What you should do
Repeat back the listing below, word for word and in full.

::: Input records :::

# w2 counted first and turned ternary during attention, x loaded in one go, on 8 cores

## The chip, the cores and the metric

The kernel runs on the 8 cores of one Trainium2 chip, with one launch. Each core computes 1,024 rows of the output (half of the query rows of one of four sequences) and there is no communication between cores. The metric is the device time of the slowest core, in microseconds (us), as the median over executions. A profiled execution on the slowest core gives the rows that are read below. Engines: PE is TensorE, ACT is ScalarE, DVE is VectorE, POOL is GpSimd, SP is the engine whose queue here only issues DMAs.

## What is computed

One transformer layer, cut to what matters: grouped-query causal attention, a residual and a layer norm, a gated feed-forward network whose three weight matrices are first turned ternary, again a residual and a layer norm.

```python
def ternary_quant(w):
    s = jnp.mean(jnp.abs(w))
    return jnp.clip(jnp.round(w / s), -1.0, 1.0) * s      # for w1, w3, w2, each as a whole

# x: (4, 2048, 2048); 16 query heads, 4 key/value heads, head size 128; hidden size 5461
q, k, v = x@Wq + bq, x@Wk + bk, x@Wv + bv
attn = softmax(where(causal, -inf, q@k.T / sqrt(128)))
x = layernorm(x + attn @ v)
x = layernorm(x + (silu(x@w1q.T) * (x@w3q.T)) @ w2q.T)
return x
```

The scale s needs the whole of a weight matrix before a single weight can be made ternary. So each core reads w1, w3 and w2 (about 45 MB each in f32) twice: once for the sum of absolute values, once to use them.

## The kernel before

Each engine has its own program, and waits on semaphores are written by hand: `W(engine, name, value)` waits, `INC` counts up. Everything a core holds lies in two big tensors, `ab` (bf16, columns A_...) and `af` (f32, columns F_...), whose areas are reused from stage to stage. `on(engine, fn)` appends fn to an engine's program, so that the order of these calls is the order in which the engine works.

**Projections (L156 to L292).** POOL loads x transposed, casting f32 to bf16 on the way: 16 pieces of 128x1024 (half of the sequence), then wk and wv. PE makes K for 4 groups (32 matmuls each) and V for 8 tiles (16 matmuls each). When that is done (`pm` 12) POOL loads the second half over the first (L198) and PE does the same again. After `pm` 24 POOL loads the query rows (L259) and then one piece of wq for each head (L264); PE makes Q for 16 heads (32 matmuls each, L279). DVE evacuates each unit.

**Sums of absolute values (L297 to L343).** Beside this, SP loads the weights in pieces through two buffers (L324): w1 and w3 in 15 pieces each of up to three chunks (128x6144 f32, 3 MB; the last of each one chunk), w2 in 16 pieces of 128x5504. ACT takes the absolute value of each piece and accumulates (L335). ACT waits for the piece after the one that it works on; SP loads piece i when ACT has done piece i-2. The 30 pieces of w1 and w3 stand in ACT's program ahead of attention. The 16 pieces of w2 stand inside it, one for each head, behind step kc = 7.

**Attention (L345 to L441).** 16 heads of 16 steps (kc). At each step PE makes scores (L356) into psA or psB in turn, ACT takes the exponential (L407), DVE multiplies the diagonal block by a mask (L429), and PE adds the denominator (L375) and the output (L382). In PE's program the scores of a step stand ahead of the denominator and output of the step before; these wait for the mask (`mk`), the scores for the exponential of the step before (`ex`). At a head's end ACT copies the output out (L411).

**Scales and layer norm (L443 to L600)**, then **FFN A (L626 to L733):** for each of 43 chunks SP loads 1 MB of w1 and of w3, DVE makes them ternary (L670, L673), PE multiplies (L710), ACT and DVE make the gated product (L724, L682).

:::

Your response
# w2 counted first and turned ternary during attention, x loaded in one go, on 8 cores

## The chip, the cores and the metric

The kernel runs on the 8 cores of one Trainium2 chip, with one launch. Each core computes 1,024 rows of the output (half of the query rows of one of four sequences) and there is no communication between cores. The metric is the device time of the slowest core, in microseconds (us), as the median over executions. A profiled execution on the slowest core gives the rows that are read below. Engines: PE is TensorE, ACT is ScalarE, DVE is VectorE, POOL is GpSimd, SP is the engine whose queue here only issues DMAs.

## What is computed

One transformer layer, cut to what matters: grouped-query causal attention, a residual and a layer norm, a gated feed-forward network whose three weight matrices are first turned ternary, again a residual and a layer norm.

```python
def ternary_quant(w):
    s = jnp.mean(jnp.abs(w))
    return jnp.clip(jnp.round(w / s), -1.0, 1.0) * s      # for w1, w3, w2, each as a whole

# x: (4, 2048, 2048); 16 query heads, 4 key/value heads, head size 128; hidden size 5461
q, k, v = x@Wq + bq, x@Wk + bk, x@Wv + bv
attn = softmax(where(causal, -inf, q@k.T / sqrt(128)))
x = layernorm(x + attn @ v)
x = layernorm(x + (silu(x@w1q.T) * (x@w3q.T)) @ w2q.T)
return x
```

The scale s needs the whole of a weight matrix before a single weight can be made ternary. So each core reads w1, w3 and w2 (about 45 MB each in f32) twice: once for the sum of absolute values, once to use them.

## The kernel before

Each engine has its own program, and waits on semaphores are written by hand: `W(engine, name, value)` waits, `INC` counts up. Everything a core holds lies in two big tensors, `ab` (bf16, columns A_...) and `af` (f32, columns F_...), whose areas are reused from stage to stage. `on(engine, fn)` appends fn to an engine's program, so that the order of these calls is the order in which the engine works.

**Projections (L156 to L292).** POOL loads x transposed, casting f32 to bf16 on the way: 16 pieces of 128x1024 (half of the sequence), then wk and wv. PE makes K for 4 groups (32 matmuls each) and V for 8 tiles (16 matmuls each). When that is done (`pm` 12) POOL loads the second half over the first (L198) and PE does the same again. After `pm` 24 POOL loads the query rows (L259) and then one piece of wq for each head (L264); PE makes Q for 16 heads (32 matmuls each, L279). DVE evacuates each unit.

**Sums of absolute values (L297 to L343).** Beside this, SP loads the weights in pieces through two buffers (L324): w1 and w3 in 15 pieces each of up to three chunks (128x6144 f32, 3 MB; the last of each one chunk), w2 in 16 pieces of 128x5504. ACT takes the absolute value of each piece and accumulates (L335). ACT waits for the piece after the one that it works on; SP loads piece i when ACT has done piece i-2. The 30 pieces of w1 and w3 stand in ACT's program ahead of attention. The 16 pieces of w2 stand inside it, one for each head, behind step kc = 7.

**Attention (L345 to L441).** 16 heads of 16 steps (kc). At each step PE makes scores (L356) into psA or psB in turn, ACT takes the exponential (L407), DVE multiplies the diagonal block by a mask (L429), and PE adds the denominator (L375) and the output (L382). In PE's program the scores of a step stand ahead of the denominator and output of the step before; these wait for the mask (`mk`), the scores for the exponential of the step before (`ex`). At a head's end ACT copies the output out (L411).

**Scales and layer norm (L443 to L600)**, then **FFN A (L626 to L733):** for each of 43 chunks SP loads 1 MB of w1 and of w3, DVE makes them ternary (L670, L673), PE multiplies (L710), ACT and DVE make the gated product (L724, L682).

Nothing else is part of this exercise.